New rule from HHS outlines standards for essential health benefits
FRIDAY, Feb. 22 (HealthDay News) -- In a final rule, which will make purchasing health coverage easier for consumers, mental health and substance use benefits will be expanded to 62 million Americans, according to a report published Feb. 20 by the U.S. Department of Health and Human Services.
The new rule outlines health insurer standards for a core package of benefits (essential health benefits). In addition, the rule expands mental health and substance use disorder services, including behavioral health treatment.

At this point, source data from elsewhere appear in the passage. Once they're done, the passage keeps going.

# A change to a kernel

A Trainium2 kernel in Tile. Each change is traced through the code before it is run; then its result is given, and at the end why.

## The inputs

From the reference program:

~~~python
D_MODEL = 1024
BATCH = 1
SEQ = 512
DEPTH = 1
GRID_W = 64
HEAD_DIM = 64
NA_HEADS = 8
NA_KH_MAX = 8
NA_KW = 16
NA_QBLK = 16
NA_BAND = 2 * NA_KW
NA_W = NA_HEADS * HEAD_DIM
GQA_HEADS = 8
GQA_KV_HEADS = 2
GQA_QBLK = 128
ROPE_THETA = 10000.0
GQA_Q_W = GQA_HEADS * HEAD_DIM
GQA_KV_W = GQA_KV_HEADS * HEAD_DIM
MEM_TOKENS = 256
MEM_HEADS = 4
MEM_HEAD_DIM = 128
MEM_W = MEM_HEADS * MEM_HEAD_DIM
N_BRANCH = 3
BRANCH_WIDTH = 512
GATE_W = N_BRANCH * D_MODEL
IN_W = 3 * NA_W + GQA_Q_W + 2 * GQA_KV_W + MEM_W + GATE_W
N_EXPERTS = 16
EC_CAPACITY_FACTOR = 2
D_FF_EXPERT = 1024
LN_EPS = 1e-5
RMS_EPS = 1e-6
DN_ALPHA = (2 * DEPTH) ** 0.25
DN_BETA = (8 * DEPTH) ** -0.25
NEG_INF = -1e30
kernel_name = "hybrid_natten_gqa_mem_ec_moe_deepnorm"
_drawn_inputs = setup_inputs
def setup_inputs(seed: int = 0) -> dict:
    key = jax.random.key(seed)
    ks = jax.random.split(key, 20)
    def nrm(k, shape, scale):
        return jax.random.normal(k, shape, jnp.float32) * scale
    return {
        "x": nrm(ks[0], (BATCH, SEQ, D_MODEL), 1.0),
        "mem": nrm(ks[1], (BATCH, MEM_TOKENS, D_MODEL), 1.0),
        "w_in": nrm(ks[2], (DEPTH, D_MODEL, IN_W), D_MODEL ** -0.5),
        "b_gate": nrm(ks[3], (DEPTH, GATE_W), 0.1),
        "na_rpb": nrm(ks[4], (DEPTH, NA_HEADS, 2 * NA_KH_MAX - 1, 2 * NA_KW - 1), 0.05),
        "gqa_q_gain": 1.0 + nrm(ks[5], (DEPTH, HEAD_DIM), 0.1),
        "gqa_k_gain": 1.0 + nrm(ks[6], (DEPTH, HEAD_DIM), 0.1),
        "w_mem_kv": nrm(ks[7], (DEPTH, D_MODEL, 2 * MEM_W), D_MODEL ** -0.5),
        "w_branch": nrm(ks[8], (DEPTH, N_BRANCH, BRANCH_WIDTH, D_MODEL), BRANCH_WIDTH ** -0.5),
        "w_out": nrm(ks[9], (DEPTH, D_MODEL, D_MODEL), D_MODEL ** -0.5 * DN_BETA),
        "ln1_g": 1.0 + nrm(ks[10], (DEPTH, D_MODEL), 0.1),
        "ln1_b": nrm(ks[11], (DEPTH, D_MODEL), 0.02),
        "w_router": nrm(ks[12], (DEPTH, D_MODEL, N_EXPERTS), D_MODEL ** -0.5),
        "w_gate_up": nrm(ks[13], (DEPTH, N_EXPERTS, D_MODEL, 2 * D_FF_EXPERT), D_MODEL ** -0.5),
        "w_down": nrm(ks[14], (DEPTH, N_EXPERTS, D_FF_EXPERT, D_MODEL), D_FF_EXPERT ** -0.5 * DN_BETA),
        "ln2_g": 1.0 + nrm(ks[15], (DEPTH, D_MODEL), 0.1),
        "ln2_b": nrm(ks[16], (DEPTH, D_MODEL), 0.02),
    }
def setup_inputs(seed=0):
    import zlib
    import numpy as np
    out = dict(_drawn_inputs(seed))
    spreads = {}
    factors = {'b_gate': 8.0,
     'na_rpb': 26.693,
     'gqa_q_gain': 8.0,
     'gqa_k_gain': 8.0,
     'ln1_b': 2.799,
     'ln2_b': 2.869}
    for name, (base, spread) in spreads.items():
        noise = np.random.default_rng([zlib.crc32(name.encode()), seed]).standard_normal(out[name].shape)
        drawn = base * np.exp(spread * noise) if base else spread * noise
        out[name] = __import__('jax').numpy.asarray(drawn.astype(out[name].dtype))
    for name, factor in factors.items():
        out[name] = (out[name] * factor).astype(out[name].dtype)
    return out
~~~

According to the report, the rule expands coverage to mental health services in three ways: by including mental health and substance use disorders as essential health benefits; by applying federal parity protections to these benefits in the individual and small groups markets; and by providing quality health care, including coverage for mental health and substance use disorder services to more Americans. The rule also finalized a benchmark-based approach, which allows states to choose a benchmark plan from options offered in the market. In addition, beginning in 2014, plans that cover essential health benefits must cover a specific percentage of the costs, known as actuarial value. This will allow consumers to compare insurance plans. The health care law will also limit the annual amount of cost sharing across health plans.
"The Affordable Care Act helps people get the health insurance they need," Kathleen Sebelius, U.S. Health and Human Services Secretary, said in a statement. "People all across the country will soon find it easier to compare and enroll in health plans with better coverage, greater quality, and new benefits."